[TASK DIRECTIONS] When the line containing "11. Could a" appears in the entries below, begin printing there and stop after the line containing "waits for t+2."; print each of those lines exactly and no other line.

-------

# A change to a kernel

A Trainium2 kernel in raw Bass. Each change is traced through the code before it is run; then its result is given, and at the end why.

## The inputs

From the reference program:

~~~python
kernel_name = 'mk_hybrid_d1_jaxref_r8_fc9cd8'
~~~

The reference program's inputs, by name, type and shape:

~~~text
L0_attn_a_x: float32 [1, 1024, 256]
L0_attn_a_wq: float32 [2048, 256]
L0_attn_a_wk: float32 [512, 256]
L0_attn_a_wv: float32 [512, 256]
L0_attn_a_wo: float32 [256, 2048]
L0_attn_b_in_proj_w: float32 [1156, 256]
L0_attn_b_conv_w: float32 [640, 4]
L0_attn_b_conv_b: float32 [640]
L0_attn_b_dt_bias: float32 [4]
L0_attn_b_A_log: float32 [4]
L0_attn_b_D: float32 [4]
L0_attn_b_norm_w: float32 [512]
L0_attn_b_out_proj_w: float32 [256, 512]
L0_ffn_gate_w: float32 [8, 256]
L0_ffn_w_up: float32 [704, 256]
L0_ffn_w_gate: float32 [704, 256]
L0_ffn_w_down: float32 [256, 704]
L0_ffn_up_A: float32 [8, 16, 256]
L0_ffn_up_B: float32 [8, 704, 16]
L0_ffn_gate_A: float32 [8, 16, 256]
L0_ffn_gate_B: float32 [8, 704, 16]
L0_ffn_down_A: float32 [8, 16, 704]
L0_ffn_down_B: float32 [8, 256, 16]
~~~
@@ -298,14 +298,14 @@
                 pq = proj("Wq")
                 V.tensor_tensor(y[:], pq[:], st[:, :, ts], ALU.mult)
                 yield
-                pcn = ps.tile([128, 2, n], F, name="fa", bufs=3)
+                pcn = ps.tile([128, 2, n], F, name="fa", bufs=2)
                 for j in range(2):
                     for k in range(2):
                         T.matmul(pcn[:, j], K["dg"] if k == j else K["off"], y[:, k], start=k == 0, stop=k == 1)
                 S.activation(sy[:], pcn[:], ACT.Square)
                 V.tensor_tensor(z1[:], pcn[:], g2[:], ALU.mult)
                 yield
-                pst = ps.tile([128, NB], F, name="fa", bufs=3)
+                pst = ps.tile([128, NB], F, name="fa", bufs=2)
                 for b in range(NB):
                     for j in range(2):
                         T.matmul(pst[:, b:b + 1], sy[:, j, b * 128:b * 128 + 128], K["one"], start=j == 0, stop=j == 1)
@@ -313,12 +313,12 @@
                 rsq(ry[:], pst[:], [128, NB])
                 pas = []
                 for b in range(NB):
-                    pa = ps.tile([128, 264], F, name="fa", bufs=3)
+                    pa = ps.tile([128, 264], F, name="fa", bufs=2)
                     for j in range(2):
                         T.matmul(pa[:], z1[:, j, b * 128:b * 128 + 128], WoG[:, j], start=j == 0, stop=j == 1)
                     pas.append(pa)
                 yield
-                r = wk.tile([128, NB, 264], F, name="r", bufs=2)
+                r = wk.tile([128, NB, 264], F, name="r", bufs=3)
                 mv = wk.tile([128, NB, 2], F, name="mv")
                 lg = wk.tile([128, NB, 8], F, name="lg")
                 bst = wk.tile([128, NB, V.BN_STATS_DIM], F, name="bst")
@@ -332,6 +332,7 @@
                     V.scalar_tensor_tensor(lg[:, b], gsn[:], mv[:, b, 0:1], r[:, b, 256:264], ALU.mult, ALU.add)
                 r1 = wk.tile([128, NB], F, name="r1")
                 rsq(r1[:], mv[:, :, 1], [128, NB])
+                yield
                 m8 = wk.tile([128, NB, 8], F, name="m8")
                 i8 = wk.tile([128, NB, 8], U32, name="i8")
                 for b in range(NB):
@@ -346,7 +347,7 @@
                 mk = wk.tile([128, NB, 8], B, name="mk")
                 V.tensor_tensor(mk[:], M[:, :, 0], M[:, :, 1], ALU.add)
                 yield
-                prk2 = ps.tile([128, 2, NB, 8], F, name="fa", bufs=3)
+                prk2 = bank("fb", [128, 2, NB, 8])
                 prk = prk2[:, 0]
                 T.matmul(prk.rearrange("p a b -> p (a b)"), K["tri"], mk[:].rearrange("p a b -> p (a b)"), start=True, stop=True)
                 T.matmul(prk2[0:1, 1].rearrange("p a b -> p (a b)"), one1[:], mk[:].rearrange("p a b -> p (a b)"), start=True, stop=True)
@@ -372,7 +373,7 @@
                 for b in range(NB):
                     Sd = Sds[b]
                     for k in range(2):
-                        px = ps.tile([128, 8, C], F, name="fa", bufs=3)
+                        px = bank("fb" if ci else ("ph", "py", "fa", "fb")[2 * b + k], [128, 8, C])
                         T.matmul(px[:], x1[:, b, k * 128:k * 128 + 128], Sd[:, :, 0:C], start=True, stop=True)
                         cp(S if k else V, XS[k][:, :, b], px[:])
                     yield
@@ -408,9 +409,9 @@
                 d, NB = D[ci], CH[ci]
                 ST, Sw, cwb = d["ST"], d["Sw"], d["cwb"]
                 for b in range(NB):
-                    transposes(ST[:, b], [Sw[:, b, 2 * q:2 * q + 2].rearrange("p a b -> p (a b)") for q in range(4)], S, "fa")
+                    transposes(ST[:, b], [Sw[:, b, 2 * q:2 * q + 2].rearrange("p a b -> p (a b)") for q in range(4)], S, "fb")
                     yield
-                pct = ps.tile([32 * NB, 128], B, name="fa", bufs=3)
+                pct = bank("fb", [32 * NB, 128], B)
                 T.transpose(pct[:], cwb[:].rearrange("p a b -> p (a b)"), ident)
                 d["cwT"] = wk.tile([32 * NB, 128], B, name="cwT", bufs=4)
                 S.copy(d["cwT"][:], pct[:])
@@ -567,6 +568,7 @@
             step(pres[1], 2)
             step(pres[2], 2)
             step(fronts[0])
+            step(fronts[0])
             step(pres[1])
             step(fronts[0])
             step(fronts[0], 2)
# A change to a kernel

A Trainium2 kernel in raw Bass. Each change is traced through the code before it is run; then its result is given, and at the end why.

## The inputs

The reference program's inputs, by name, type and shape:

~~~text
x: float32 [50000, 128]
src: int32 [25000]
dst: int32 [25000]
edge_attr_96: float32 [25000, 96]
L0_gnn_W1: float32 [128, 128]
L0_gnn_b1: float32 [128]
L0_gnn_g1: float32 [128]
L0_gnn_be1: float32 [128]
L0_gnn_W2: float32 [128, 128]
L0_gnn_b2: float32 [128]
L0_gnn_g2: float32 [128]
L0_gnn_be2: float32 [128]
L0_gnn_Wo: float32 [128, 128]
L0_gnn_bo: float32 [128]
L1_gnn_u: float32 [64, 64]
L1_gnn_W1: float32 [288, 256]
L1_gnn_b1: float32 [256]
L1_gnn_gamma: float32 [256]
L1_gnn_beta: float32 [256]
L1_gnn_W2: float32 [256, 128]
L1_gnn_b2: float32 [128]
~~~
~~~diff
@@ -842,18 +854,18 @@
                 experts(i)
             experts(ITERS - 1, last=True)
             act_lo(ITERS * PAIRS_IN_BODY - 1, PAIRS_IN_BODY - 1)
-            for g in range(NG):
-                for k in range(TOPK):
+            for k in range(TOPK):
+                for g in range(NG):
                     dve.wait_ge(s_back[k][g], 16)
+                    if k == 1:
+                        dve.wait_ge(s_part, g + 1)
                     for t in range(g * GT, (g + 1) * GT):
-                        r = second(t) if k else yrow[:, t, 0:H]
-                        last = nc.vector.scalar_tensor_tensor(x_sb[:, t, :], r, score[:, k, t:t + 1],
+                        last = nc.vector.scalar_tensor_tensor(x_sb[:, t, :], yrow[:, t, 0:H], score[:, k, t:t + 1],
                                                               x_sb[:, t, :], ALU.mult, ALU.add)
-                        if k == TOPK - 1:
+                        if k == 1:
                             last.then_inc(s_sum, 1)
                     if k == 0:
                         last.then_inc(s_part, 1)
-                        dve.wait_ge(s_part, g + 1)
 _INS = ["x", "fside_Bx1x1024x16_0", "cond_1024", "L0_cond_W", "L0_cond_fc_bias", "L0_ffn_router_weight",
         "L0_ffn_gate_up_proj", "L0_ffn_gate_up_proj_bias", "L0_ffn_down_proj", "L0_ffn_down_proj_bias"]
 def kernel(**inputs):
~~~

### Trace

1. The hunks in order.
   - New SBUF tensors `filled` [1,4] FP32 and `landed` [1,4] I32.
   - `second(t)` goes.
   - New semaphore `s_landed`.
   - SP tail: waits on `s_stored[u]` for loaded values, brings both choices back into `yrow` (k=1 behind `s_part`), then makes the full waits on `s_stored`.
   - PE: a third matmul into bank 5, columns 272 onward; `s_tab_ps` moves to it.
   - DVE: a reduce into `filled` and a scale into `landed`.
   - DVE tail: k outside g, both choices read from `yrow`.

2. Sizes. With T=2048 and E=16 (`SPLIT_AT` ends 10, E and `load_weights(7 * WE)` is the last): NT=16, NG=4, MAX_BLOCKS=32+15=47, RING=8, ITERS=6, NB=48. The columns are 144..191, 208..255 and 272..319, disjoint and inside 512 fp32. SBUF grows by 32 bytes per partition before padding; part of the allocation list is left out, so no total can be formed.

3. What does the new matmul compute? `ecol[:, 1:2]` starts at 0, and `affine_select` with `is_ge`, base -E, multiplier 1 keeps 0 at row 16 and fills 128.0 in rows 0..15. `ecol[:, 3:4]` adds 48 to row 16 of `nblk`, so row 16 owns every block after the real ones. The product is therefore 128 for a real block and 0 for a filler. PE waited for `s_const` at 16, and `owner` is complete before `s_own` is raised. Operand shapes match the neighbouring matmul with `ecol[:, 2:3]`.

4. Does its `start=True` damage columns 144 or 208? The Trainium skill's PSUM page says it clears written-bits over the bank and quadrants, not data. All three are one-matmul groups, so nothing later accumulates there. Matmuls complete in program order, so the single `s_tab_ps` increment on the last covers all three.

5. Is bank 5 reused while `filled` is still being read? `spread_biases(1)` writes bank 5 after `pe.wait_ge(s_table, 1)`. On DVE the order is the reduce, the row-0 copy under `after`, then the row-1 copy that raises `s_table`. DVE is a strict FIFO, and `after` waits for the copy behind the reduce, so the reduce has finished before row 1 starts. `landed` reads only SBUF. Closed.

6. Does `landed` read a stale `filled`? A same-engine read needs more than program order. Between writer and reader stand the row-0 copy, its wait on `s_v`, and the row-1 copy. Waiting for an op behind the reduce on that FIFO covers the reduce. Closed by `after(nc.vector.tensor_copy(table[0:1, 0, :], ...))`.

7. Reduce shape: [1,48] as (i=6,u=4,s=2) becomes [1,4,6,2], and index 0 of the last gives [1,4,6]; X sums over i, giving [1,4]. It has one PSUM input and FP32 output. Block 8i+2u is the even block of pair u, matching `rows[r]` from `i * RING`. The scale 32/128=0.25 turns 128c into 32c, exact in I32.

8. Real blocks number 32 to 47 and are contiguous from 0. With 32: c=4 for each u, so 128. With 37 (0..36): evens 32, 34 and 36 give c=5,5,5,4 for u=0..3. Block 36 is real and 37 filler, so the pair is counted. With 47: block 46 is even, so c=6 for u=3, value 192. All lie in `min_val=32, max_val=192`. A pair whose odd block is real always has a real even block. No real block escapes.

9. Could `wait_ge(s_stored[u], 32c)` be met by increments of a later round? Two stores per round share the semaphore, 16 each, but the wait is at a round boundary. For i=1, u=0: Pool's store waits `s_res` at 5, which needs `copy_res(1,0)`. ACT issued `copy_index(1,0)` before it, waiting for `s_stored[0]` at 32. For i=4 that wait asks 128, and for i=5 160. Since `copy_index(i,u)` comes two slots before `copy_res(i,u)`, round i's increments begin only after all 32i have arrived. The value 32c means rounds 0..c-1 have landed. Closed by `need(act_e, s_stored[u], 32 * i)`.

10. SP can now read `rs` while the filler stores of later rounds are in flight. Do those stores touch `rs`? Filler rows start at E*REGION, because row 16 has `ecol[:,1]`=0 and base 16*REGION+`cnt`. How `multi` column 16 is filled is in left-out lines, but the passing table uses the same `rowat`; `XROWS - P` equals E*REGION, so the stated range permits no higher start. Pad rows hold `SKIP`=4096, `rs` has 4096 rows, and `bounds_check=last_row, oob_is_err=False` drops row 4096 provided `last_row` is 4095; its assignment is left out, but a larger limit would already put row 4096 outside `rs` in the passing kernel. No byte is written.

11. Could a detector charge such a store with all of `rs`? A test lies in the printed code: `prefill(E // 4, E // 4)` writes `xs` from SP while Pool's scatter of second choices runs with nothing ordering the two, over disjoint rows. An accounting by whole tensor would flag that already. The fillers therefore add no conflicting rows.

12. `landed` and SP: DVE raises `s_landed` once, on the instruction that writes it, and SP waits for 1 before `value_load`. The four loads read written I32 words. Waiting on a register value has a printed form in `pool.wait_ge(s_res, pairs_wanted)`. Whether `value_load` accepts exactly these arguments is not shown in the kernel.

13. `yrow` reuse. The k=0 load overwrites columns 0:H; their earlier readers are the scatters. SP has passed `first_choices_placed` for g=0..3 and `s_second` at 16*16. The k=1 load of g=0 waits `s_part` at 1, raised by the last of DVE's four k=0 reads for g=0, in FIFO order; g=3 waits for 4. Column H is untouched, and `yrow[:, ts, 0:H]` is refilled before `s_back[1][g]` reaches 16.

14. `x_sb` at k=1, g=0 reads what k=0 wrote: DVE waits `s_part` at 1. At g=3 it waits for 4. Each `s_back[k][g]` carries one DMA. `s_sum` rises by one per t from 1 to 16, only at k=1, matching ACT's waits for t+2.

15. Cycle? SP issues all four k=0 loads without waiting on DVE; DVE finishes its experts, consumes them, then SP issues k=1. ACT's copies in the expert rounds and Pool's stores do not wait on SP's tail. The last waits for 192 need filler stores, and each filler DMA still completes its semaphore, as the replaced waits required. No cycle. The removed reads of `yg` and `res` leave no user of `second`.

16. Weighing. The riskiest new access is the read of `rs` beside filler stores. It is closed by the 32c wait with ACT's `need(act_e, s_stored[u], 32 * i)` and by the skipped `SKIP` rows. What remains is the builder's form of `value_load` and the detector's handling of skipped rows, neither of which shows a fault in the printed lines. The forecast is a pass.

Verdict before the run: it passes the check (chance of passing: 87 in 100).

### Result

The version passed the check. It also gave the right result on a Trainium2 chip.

-------

[SOLUTION TO THIS PROBLEM]
11. Could a detector charge such a store with all of `rs`? A test lies in the printed code: `prefill(E // 4, E // 4)` writes `xs` from SP while Pool's scatter of second choices runs with nothing ordering the two, over disjoint rows. An accounting by whole tensor would flag that already. The fillers therefore add no conflicting rows.

12. `landed` and SP: DVE raises `s_landed` once, on the instruction that writes it, and SP waits for 1 before `value_load`. The four loads read written I32 words. Waiting on a register value has a printed form in `pool.wait_ge(s_res, pairs_wanted)`. Whether `value_load` accepts exactly these arguments is not shown in the kernel.

13. `yrow` reuse. The k=0 load overwrites columns 0:H; their earlier readers are the scatters. SP has passed `first_choices_placed` for g=0..3 and `s_second` at 16*16. The k=1 load of g=0 waits `s_part` at 1, raised by the last of DVE's four k=0 reads for g=0, in FIFO order; g=3 waits for 4. Column H is untouched, and `yrow[:, ts, 0:H]` is refilled before `s_back[1][g]` reaches 16.

14. `x_sb` at k=1, g=0 reads what k=0 wrote: DVE waits `s_part` at 1. At g=3 it waits for 4. Each `s_back[k][g]` carries one DMA. `s_sum` rises by one per t from 1 to 16, only at k=1, matching ACT's waits for t+2.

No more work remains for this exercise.